Permutation tests are widely used for statistical hypothesis testing when the sampling distribution of the test statistic under the null hypothesis is analytically intractable or unreliable due to finite sample sizes. One critical challenge in the application of permutation tests in genomic studies is that an enormous number of permutations are often needed to obtain reliable estimates of very small $p$-values, leading to intensive computational effort. To address this issue, we develop algorithms for the accurate and efficient estimation of small $p$-values in permutation tests for paired and independent two-group genomic data, and our approaches leverage a novel framework for parameterizing the permutation sample spaces of those two types of data respectively using the Bernoulli and conditional Bernoulli distributions, combined with the cross-entropy method.

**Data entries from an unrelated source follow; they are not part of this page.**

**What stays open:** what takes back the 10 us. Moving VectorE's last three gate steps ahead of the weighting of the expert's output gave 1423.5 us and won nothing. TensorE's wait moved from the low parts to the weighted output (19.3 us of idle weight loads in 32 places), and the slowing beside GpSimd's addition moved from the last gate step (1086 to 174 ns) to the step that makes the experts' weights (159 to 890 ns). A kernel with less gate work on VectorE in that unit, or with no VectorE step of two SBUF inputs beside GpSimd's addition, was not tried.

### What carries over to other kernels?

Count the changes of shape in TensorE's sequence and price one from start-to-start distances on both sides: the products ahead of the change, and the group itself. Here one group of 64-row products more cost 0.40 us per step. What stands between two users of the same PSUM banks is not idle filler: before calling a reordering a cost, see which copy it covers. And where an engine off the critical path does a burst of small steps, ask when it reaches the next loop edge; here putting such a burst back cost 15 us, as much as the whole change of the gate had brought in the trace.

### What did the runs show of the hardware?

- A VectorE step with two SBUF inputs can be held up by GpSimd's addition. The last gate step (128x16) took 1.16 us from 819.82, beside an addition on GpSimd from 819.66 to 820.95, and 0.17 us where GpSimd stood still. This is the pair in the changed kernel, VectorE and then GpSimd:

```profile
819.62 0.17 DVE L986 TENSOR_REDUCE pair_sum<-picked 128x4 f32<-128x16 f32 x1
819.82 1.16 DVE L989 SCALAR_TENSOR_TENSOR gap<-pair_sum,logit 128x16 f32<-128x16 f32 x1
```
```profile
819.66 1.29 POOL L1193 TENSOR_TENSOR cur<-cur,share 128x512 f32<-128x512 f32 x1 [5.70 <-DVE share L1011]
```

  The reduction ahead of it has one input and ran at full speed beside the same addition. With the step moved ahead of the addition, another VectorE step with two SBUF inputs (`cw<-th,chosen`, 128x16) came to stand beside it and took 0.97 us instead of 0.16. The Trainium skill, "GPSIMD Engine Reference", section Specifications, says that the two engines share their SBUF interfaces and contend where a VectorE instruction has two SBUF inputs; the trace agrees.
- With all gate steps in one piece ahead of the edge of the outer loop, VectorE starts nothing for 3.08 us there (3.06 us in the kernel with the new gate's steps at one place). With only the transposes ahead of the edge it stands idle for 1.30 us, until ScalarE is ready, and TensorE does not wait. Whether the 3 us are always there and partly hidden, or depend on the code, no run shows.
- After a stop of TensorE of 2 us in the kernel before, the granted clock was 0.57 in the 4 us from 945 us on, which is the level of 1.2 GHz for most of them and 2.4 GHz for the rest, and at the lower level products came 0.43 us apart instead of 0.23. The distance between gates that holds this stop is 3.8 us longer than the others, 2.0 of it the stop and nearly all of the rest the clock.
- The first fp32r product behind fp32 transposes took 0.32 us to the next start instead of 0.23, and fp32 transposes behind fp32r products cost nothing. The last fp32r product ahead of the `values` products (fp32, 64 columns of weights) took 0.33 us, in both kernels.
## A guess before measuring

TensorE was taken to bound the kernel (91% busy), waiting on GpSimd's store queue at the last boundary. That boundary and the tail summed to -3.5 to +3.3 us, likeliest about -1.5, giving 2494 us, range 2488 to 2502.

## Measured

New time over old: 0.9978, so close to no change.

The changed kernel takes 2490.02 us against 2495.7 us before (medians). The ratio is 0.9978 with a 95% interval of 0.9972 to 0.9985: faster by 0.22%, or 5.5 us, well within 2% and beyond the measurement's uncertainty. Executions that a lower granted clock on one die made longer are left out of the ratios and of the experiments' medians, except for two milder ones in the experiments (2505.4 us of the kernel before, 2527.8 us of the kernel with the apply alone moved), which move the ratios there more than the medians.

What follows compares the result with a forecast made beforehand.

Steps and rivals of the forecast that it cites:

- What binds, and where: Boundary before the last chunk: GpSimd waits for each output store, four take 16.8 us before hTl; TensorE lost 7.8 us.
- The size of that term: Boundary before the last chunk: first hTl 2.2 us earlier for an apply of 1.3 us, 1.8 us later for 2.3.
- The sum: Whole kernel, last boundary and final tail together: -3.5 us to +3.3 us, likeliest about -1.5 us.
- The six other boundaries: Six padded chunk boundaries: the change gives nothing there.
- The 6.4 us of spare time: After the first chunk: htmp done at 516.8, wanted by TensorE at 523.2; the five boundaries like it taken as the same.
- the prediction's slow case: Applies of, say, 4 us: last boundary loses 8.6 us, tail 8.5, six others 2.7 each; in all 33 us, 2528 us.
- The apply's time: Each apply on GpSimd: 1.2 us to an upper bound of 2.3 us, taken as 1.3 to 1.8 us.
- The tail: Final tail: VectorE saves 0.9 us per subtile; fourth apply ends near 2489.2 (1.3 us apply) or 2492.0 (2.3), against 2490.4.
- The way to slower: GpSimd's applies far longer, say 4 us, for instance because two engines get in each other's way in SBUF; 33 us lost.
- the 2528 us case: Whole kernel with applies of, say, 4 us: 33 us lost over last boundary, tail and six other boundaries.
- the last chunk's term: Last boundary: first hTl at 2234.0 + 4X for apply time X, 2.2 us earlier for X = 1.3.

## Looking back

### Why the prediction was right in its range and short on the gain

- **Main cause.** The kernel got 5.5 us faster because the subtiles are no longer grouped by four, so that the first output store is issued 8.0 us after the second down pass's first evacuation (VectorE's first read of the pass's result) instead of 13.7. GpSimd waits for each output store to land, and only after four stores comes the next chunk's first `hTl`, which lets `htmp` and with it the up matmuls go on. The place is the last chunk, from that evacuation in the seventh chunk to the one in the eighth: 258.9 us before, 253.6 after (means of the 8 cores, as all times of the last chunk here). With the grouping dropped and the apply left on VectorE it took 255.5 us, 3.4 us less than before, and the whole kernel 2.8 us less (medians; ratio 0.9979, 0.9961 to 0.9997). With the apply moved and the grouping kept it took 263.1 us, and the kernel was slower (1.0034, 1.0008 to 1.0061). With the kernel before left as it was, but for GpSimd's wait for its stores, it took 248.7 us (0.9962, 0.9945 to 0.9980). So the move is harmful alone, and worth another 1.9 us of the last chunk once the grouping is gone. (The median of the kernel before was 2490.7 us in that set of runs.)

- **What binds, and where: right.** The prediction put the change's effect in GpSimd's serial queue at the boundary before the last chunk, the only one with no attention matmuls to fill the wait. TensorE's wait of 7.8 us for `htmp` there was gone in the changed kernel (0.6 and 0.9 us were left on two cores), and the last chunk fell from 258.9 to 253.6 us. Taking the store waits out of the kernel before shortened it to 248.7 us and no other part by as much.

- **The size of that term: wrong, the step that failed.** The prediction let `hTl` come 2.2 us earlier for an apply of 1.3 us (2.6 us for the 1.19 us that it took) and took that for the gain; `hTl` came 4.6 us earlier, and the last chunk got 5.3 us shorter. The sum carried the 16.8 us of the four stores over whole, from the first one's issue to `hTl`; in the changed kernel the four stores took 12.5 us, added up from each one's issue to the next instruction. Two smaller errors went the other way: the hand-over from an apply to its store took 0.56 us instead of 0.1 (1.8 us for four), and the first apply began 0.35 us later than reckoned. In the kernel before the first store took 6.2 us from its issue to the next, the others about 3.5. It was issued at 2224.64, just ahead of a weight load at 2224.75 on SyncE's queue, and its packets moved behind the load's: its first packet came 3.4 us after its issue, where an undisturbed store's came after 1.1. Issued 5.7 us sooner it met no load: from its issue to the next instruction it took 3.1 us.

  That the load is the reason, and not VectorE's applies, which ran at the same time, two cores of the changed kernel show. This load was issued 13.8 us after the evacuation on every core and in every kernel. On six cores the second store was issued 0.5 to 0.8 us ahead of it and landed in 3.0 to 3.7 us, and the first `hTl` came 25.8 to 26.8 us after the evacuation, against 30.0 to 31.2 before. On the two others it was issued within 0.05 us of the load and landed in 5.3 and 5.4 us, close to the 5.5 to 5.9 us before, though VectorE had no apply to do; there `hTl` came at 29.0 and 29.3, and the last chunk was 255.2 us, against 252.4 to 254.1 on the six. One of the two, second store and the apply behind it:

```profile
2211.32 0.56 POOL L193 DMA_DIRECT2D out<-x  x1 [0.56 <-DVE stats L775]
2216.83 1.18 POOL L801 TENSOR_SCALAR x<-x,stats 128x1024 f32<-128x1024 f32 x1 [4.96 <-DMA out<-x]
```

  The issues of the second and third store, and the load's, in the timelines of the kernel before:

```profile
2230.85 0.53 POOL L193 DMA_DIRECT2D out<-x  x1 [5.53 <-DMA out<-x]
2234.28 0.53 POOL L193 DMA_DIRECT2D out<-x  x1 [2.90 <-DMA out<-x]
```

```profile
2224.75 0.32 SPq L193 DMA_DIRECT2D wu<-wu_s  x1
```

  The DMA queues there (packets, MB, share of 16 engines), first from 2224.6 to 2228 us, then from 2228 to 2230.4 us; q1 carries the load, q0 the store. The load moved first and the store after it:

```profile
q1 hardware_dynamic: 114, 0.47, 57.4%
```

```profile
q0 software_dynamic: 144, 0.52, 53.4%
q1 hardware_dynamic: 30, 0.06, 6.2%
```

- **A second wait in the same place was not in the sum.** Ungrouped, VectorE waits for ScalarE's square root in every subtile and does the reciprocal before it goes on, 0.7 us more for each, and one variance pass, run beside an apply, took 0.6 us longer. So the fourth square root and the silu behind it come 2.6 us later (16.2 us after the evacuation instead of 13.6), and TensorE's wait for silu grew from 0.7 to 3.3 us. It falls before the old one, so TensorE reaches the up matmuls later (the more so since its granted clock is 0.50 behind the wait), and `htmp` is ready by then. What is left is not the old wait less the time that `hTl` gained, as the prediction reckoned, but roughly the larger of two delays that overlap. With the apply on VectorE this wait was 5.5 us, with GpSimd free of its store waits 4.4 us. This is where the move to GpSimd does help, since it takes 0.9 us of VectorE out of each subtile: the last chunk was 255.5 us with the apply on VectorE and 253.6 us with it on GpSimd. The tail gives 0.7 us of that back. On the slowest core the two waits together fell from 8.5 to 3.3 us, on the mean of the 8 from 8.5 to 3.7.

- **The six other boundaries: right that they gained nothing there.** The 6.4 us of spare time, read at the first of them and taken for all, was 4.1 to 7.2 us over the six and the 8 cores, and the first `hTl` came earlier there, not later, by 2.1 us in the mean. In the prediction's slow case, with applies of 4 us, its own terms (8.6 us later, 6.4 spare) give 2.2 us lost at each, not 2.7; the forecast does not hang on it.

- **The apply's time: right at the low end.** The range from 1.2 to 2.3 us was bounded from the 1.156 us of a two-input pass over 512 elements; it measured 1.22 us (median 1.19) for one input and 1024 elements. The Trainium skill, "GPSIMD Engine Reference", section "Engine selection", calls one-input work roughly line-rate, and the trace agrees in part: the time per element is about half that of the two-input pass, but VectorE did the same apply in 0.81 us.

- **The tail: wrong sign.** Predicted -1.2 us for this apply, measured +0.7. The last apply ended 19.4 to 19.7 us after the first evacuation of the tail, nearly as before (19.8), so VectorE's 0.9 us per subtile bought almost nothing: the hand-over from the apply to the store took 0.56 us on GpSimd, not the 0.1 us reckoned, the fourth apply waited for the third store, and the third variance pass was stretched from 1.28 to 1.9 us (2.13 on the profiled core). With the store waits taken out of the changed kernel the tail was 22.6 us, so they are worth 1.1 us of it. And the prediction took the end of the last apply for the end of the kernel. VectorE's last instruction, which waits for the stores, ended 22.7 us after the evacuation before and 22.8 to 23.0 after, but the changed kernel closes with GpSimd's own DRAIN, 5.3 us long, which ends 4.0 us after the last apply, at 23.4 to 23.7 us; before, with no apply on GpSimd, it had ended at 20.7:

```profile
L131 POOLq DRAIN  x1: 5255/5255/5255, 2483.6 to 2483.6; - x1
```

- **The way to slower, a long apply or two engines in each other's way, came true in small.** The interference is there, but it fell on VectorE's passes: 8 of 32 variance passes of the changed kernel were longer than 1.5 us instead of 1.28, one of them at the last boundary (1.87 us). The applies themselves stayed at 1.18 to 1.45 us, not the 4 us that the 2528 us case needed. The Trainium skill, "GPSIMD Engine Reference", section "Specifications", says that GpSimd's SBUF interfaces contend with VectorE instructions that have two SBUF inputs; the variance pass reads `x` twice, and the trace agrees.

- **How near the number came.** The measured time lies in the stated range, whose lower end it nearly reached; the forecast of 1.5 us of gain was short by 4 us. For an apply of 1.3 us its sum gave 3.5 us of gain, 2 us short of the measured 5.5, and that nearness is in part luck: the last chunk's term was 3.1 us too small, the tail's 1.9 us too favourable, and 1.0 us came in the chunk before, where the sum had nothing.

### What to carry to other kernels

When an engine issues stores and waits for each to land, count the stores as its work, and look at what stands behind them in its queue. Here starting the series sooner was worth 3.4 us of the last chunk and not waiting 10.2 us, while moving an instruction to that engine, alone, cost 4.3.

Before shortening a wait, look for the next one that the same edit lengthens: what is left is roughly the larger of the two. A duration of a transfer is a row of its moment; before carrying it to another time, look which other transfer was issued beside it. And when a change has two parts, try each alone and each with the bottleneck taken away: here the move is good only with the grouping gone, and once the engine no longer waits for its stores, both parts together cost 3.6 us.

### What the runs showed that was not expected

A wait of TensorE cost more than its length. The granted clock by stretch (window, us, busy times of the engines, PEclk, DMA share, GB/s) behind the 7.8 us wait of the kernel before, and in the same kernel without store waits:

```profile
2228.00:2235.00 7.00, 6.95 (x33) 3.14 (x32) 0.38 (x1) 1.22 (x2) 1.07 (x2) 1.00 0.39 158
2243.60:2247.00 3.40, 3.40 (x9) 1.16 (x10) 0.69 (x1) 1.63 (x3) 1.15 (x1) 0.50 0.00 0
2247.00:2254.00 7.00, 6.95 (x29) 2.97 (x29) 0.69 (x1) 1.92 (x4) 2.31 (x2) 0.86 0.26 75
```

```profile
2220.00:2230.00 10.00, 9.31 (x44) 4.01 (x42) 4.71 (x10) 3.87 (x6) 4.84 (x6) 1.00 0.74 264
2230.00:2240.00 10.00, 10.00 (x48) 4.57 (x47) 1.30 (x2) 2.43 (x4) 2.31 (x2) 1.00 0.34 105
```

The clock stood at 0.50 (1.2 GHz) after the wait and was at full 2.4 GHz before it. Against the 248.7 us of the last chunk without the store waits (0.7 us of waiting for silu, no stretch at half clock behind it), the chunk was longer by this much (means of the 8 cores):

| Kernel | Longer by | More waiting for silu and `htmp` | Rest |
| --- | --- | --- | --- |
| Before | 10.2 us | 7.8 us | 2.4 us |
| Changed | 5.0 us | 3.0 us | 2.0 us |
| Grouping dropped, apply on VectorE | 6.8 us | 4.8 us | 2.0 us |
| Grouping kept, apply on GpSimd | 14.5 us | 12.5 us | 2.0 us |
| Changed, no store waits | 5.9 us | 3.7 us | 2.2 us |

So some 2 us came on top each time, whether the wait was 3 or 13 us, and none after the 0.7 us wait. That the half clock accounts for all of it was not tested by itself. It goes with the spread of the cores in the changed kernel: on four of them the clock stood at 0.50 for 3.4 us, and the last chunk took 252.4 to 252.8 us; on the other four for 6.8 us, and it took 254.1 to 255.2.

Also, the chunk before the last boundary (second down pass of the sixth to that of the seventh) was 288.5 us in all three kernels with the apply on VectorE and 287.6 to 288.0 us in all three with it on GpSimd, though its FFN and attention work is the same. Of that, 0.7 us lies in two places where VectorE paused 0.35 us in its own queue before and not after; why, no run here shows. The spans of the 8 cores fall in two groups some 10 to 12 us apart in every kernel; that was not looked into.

The performance of our proposed algorithms is demonstrated through the application to two simulated datasets and two real-world gene expression datasets generated by microarray and RNA-Seq technologies and comparisons to existing methods such as crude permutations and SAMC, and the results show that our approaches can achieve orders of magnitude of computational efficiency gains in estimating small $p$-values. Our approaches offer promising solutions for the improvement of computational efficiencies of existing permutation test procedures and the development of new testing methods using permutations in genomic data analysis.